Wednesday, November 24, 2010

Flying Time

My, how time flies! It has been quite a while since I last posted.

Gabby is almost 5 months old! We started her on solids this week. She is taking it like a champ. She didn't even choke on it like her older brother did @ her age.  She is also able to sit by herself for over a minute! Gabby can roll over both ways from her back but is still unable to lift herself high enough to roll over from her tummy.

Taylor is hitting his terrible twos, I think. And boy, lemme tell you, they are terrible! This is just yet another little hurdle we need to get through. I know that, just like everything else, we'll get through this. :)





Saturday, November 6, 2010

Favorite Things

Taylor's newest favorite is Toy Story. I have to say within the last month, we've each seen the movie at least 10 times.  His new word is "Woo-woo" which means, of course, Woody. I didn't think they started the character worship until later on in toddler-hood. But this is where we stand.

Friday, October 29, 2010

Not much to say..

There isn't much to say because my days go by so swiftly and my mind is pretty much a blur the entire time.  Gabby is getting quite big. She was 17.5 pounds when we weighed her yesterday @ almost 4 months old. She is quite tall, but that definitely does not hide her weight. It's too stinkin' adorable! Taylor is getting a little bit better. He has his moments where I want to pull my hair out but for the most part, he is nowhere near as bad as he was a month ago.

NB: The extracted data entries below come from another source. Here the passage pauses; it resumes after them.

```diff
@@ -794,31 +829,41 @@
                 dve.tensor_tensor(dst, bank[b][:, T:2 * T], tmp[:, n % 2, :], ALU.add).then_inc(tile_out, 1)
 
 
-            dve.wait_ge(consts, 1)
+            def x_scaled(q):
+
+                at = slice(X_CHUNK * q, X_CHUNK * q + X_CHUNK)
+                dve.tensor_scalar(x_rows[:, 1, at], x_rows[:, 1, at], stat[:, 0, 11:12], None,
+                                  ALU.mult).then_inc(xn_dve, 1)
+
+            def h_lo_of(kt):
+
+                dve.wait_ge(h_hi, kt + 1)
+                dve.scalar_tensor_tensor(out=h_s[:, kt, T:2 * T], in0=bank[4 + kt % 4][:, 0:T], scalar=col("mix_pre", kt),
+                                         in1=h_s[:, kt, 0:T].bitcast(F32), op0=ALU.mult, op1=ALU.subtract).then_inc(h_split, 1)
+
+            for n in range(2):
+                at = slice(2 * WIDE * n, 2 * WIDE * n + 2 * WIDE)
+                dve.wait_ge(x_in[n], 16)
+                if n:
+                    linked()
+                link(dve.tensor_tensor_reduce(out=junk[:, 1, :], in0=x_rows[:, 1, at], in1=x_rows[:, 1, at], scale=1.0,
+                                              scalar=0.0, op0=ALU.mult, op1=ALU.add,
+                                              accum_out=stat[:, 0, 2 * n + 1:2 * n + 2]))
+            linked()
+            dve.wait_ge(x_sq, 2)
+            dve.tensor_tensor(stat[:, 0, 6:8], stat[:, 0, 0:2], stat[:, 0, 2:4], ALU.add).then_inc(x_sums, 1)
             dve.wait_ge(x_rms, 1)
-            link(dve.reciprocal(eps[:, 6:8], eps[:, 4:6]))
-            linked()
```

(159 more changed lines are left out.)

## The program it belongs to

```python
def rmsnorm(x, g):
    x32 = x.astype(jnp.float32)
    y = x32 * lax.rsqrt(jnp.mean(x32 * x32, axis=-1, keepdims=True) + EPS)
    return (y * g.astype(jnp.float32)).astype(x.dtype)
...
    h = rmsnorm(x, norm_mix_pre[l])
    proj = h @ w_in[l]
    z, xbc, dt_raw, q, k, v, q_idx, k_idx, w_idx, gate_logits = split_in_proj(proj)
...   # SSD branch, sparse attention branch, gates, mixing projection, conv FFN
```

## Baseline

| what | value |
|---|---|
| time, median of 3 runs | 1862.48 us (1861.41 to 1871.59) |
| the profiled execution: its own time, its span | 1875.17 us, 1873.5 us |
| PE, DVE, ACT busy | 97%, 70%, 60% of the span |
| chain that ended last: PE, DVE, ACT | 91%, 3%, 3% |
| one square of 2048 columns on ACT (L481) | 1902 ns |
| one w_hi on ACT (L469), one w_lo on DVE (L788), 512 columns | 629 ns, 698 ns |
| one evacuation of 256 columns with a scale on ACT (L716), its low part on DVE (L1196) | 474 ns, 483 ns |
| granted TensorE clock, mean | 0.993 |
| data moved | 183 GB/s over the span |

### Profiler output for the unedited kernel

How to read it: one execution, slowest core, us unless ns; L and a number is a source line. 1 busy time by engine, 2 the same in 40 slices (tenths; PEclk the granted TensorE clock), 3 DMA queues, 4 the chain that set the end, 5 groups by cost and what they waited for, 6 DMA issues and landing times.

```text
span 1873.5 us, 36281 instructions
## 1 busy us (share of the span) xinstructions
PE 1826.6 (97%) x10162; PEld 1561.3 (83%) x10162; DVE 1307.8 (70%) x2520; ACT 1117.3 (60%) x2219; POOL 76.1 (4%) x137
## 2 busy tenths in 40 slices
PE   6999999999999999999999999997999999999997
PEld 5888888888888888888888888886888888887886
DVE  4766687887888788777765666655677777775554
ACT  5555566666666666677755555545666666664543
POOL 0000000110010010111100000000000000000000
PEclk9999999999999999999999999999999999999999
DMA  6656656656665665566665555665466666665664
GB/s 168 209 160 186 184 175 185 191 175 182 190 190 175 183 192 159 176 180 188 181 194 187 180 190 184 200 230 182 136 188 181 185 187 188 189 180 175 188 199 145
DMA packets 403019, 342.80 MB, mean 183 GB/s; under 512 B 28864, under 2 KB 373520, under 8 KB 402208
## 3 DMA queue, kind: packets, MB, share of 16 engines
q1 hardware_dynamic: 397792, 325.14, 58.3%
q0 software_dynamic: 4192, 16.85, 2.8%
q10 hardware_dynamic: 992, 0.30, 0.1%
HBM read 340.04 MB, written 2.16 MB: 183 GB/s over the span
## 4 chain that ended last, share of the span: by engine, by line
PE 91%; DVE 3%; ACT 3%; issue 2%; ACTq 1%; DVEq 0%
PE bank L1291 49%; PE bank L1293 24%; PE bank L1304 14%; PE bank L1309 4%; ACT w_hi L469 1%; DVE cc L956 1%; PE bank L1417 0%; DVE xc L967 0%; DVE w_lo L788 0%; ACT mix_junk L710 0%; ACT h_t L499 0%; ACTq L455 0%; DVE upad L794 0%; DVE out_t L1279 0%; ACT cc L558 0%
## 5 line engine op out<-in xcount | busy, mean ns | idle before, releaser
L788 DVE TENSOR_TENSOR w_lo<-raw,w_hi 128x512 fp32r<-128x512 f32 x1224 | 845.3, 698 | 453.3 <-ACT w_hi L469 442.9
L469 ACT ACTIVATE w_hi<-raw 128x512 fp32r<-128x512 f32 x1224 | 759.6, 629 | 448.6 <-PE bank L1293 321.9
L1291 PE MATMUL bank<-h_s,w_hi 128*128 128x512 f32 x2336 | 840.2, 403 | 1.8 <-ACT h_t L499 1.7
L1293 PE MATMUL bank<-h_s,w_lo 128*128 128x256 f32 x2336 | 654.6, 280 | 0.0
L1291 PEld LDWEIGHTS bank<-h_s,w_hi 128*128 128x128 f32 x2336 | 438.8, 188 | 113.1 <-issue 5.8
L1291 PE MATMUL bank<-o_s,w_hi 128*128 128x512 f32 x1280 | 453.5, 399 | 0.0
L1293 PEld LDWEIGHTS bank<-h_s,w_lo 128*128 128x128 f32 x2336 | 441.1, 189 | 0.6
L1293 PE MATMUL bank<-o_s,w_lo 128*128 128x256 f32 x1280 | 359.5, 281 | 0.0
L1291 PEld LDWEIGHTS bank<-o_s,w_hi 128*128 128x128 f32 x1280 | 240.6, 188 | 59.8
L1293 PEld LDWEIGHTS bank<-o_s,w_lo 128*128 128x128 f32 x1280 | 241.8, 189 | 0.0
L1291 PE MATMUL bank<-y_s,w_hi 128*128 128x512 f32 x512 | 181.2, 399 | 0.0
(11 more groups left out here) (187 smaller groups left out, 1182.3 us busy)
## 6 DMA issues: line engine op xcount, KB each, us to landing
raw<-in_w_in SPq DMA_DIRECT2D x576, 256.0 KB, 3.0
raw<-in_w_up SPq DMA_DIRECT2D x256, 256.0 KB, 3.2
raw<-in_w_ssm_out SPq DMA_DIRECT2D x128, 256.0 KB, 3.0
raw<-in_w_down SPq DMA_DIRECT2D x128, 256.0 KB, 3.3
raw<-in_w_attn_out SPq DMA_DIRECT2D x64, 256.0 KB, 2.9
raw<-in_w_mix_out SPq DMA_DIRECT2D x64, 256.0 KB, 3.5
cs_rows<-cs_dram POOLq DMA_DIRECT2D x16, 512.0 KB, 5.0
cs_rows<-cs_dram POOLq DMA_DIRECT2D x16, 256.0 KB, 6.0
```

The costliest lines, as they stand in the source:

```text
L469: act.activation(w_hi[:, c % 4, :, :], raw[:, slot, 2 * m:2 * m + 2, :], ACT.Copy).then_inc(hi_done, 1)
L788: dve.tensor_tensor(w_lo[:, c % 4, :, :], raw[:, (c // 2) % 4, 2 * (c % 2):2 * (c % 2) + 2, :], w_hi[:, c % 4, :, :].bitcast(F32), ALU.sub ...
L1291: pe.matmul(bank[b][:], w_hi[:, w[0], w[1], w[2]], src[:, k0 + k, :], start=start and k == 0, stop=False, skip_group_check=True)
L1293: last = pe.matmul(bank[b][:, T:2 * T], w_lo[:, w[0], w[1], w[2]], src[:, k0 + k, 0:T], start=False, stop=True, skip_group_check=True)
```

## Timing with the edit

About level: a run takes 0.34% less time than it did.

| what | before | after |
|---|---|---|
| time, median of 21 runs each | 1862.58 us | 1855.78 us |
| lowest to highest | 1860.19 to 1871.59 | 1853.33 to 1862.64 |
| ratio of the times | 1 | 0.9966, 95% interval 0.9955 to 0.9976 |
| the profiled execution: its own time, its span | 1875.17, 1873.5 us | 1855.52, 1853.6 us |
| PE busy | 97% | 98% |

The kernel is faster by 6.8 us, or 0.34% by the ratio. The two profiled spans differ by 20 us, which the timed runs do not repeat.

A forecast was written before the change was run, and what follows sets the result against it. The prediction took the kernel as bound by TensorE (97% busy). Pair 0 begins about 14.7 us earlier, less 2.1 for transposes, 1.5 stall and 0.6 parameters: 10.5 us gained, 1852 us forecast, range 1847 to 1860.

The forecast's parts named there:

Wednesday, September 15, 2010

Conspiracy Theory

I know my kids are out to get me.  They have secret meetings while my back is turned.  This is how their meetings go.

TaylorI don't know. I'm feeling kind of tired tonight. I kept Mommy on her feet all day. It's a lot of work! I think it should be your turn.


Gabby: Seriously? Okay. So, should I get up 3 or 4 times tonight since you'll be sleeping through the night? 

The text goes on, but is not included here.